Filed under: Philosophy — Jonathan Lewis @ 6:48 pm BST Feb 17,2011

Paraphrasing Yogi Berra:

    “It ain’t committed until it’s committed.”

If you’re wondering why it’s worth remembering this odd comment – it addresses the (commonly asked) question:

    “does the redo log contain uncommitted data as well as committed data?”

The answer is: yes.

When a session is creating redo change vectors it doesn’t know whether it is going to commit or rollback. But a session has to be able to store an arbitrarily large list of change vectors somewhere, and that list has to appear in the redo log (ideally “instantly”) if the session commits – so Oracle avoids delays on commit by putting the change vectors into the redo log as they are created***.

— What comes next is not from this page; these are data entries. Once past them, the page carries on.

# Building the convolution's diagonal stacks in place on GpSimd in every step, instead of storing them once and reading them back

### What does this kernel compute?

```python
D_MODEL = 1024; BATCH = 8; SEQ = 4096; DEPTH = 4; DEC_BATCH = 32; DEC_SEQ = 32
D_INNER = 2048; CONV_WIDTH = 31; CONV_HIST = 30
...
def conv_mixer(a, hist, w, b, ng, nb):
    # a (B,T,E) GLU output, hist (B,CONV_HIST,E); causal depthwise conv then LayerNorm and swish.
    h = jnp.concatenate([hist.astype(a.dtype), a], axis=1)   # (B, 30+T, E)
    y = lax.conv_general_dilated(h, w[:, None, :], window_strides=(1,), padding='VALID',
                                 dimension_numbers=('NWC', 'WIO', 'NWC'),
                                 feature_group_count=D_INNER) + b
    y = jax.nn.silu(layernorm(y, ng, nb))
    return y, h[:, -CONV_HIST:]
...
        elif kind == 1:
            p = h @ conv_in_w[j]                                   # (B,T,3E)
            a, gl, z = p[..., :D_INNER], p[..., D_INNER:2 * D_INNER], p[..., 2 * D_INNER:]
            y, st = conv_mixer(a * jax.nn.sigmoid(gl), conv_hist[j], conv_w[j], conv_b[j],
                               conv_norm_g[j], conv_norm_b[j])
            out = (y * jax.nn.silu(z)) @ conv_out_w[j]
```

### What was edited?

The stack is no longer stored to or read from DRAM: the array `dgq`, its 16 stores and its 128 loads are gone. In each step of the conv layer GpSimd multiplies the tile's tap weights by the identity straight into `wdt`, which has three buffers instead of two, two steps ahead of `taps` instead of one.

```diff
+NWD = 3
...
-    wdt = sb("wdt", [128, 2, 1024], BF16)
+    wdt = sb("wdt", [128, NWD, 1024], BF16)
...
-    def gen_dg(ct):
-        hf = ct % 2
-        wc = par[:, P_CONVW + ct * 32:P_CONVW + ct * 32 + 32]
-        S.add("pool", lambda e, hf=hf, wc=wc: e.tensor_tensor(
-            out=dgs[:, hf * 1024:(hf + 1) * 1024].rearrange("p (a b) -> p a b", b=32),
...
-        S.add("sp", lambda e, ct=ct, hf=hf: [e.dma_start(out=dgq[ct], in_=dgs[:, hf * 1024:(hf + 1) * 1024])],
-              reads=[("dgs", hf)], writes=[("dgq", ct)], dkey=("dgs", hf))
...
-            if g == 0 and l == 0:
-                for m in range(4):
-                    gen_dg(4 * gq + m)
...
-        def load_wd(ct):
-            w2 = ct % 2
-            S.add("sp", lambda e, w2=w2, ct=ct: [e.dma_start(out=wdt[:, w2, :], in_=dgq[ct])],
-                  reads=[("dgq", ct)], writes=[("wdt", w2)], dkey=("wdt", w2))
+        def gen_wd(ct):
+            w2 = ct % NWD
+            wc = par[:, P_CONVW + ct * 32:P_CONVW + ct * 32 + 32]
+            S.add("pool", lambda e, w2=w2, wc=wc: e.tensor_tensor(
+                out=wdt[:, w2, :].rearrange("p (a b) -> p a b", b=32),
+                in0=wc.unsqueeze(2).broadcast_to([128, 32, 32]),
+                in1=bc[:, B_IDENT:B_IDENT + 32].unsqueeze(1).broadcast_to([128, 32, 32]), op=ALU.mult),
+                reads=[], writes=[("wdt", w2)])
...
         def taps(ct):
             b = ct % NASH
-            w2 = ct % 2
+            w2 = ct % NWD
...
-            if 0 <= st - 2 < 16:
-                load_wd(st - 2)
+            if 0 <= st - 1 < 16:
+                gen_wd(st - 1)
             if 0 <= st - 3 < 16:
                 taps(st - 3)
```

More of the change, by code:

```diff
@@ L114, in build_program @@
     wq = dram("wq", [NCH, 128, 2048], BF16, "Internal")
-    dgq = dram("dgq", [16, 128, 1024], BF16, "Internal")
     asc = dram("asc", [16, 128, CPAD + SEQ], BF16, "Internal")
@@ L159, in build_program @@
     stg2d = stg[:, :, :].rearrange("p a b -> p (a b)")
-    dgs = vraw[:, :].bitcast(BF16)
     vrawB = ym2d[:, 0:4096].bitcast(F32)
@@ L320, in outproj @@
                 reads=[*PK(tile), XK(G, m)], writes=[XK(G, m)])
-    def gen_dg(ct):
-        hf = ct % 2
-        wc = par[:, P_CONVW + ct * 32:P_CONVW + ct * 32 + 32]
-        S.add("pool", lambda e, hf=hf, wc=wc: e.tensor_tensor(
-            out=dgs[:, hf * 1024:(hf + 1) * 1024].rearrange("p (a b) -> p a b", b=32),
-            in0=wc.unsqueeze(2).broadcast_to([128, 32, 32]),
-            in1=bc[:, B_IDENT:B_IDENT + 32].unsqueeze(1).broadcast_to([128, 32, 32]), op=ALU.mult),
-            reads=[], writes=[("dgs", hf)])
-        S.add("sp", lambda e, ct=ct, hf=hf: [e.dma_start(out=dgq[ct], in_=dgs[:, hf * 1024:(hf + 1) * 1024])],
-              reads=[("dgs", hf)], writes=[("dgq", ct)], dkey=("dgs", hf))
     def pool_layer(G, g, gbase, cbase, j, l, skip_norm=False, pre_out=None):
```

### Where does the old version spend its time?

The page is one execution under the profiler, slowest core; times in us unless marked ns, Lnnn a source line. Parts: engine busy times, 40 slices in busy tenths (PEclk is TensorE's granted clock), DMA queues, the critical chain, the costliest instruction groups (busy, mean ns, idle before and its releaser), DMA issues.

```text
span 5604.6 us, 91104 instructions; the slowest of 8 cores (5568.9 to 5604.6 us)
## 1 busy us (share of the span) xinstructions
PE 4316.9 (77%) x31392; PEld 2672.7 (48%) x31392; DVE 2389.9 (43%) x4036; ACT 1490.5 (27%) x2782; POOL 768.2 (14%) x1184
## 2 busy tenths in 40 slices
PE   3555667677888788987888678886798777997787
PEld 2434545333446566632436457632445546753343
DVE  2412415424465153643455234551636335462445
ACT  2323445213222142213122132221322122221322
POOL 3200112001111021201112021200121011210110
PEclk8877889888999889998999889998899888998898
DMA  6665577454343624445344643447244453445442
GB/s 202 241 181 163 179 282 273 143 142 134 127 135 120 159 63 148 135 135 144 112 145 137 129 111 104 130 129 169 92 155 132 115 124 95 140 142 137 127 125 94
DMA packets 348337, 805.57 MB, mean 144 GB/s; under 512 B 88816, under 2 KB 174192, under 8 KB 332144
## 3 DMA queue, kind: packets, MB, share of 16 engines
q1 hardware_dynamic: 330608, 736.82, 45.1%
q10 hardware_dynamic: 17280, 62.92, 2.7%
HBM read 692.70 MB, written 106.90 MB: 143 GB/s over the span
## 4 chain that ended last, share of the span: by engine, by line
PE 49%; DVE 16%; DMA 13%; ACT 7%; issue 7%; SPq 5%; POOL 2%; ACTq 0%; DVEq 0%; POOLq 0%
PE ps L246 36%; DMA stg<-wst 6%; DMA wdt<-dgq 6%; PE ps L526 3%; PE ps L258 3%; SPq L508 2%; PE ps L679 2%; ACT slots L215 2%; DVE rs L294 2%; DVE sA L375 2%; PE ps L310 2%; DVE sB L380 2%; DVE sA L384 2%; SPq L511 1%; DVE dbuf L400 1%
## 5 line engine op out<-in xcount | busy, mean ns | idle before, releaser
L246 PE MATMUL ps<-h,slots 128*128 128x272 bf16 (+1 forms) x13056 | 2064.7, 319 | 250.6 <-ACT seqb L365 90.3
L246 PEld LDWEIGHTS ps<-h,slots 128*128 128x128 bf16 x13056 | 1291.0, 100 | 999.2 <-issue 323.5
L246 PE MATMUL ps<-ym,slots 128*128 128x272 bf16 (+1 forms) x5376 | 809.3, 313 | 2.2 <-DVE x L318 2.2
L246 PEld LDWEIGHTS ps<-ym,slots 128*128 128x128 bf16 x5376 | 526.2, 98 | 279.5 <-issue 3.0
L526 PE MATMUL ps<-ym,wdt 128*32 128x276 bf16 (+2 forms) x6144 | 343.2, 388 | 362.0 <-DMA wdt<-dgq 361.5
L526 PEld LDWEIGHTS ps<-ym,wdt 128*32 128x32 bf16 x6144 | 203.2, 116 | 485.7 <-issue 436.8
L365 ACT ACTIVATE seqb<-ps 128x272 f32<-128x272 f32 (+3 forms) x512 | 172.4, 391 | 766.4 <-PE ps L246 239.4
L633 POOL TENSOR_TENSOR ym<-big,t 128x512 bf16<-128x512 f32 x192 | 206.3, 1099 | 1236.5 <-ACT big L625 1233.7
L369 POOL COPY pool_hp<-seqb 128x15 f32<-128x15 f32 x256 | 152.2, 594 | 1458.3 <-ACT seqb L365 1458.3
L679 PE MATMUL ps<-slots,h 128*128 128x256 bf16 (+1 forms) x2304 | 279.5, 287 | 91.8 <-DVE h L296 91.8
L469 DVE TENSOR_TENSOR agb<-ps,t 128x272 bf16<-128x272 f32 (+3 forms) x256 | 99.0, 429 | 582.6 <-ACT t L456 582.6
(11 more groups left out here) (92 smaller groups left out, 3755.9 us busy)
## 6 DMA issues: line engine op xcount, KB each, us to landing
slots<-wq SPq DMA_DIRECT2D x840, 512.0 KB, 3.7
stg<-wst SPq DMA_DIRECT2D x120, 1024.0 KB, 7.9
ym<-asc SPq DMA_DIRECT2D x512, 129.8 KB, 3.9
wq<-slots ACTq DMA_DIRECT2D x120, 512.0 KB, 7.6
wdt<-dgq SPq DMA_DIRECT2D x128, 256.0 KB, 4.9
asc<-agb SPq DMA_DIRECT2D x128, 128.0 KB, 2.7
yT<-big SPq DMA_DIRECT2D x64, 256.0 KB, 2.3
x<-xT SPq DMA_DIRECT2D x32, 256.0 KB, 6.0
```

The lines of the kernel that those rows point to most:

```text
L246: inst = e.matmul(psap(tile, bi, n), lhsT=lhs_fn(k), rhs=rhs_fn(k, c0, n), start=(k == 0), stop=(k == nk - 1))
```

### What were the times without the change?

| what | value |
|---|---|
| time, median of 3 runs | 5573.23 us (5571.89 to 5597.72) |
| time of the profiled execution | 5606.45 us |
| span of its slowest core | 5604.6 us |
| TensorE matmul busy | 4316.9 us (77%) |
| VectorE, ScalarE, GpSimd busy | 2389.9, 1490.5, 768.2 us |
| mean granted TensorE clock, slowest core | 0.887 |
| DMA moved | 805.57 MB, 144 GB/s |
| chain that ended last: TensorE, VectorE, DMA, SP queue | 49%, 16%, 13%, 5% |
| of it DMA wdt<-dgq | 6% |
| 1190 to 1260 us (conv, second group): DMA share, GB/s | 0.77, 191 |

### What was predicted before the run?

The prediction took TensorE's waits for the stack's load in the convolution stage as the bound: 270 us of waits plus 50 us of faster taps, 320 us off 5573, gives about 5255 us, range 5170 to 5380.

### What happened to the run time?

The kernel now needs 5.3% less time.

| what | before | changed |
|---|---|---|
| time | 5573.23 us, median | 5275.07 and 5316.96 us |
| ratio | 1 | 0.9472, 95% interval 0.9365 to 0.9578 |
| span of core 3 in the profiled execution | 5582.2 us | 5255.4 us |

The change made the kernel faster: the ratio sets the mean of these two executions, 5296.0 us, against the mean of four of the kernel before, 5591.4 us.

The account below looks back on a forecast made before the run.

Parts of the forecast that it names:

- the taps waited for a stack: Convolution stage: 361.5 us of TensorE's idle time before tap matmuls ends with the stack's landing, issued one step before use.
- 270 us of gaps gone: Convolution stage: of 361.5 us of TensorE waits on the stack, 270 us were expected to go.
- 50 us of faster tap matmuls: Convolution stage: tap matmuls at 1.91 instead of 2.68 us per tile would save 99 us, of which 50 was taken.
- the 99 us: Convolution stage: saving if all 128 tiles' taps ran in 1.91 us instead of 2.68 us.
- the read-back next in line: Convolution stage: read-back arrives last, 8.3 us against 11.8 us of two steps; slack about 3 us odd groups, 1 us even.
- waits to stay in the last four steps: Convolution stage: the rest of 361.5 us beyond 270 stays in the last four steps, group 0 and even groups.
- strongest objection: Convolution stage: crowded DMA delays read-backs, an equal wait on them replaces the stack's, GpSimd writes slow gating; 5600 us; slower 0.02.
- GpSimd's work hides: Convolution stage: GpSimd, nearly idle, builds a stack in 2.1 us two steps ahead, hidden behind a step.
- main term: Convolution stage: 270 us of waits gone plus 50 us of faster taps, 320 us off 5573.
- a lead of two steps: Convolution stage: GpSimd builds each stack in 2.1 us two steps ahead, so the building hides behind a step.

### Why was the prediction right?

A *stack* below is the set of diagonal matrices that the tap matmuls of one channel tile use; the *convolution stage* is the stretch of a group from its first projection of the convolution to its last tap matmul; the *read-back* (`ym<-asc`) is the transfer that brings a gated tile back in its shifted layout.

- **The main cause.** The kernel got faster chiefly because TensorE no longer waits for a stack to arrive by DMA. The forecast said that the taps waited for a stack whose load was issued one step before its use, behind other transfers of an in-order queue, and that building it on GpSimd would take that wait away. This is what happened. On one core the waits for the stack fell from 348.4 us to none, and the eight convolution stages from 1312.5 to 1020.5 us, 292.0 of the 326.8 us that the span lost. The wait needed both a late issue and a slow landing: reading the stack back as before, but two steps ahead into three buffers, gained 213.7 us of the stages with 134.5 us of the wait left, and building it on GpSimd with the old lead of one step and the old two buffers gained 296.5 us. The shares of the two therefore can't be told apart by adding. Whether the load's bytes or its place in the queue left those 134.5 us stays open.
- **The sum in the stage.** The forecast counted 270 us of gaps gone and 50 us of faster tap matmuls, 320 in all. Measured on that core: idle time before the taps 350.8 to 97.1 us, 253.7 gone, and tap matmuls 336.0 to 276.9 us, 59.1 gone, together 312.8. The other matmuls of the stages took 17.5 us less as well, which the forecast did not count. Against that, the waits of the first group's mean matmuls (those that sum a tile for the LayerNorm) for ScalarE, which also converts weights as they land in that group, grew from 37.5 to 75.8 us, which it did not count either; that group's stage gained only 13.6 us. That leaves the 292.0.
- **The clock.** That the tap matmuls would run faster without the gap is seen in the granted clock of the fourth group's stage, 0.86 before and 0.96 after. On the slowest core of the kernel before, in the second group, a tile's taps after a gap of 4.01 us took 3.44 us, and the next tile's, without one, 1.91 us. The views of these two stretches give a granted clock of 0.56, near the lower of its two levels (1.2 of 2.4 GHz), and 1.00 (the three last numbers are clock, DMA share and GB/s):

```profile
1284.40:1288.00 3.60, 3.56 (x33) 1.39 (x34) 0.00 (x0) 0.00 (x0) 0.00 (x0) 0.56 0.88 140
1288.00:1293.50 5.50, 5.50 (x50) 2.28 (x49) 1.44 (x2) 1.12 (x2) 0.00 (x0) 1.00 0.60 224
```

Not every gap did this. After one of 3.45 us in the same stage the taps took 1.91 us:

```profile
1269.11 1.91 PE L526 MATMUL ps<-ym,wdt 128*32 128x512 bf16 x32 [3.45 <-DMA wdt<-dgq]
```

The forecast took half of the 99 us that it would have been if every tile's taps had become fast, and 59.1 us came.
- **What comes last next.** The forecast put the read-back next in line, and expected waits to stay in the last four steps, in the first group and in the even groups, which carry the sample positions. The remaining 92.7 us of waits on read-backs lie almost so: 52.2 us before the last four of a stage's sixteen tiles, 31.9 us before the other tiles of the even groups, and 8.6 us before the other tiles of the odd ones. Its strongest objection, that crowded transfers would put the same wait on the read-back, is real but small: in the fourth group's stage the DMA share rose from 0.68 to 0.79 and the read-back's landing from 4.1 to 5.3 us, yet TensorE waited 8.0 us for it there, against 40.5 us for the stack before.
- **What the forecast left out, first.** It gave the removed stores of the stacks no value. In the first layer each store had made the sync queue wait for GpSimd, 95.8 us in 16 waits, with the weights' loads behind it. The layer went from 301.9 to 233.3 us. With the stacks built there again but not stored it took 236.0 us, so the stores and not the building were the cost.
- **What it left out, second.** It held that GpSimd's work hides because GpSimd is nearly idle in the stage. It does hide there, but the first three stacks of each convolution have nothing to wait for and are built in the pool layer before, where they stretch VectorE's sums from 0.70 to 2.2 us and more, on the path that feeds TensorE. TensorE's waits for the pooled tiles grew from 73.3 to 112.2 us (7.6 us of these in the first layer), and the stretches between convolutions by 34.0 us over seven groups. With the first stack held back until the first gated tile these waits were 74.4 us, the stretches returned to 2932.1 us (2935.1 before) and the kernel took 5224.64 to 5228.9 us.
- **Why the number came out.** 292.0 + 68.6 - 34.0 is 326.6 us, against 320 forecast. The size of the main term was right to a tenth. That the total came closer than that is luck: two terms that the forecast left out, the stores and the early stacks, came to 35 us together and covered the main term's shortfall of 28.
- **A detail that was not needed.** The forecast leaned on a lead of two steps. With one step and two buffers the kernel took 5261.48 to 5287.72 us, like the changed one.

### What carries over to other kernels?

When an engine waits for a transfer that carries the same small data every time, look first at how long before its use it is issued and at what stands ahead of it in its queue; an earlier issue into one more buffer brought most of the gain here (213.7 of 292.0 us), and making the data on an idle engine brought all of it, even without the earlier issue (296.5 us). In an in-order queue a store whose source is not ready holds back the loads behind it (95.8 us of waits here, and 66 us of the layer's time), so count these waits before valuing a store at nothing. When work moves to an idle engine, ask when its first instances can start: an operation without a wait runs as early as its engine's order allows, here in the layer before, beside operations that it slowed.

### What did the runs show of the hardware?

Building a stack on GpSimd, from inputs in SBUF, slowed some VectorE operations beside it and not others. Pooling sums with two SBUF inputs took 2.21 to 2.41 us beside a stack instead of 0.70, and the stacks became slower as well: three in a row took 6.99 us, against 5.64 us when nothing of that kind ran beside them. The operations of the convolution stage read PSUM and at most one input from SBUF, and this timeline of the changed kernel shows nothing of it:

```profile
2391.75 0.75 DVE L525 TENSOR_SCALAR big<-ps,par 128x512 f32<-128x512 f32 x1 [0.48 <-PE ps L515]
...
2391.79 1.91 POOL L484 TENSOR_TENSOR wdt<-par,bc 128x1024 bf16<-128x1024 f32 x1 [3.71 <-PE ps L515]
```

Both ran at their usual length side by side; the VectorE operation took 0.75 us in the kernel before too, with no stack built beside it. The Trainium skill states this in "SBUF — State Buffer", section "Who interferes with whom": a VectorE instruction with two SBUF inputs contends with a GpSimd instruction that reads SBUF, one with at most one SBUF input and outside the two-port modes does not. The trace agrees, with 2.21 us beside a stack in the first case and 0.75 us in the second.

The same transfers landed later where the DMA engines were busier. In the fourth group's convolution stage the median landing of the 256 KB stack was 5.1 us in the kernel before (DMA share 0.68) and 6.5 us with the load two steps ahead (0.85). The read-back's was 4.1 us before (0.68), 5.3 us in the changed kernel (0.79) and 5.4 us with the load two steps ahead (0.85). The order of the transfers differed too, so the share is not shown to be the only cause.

If you view the question from the opposite extreme, the recovery mechanism has to be able to deal with uncommitted data anyway because there are, after all, several scenarios where data that definitely was committed cannot be recovered; for example, recovery until end of log file 9998 because log file 9999 was destroyed and simply doesn’t exist – how can the code handle transactions that were not committed until part way through file 9999 if it only knows how to handle committed transactions ?)

*** Not strictly true from 10g onwards where Oracle introduced a delaying effect aimed at reducing competition for the redo allocation and redo copy latches for “small” transactions.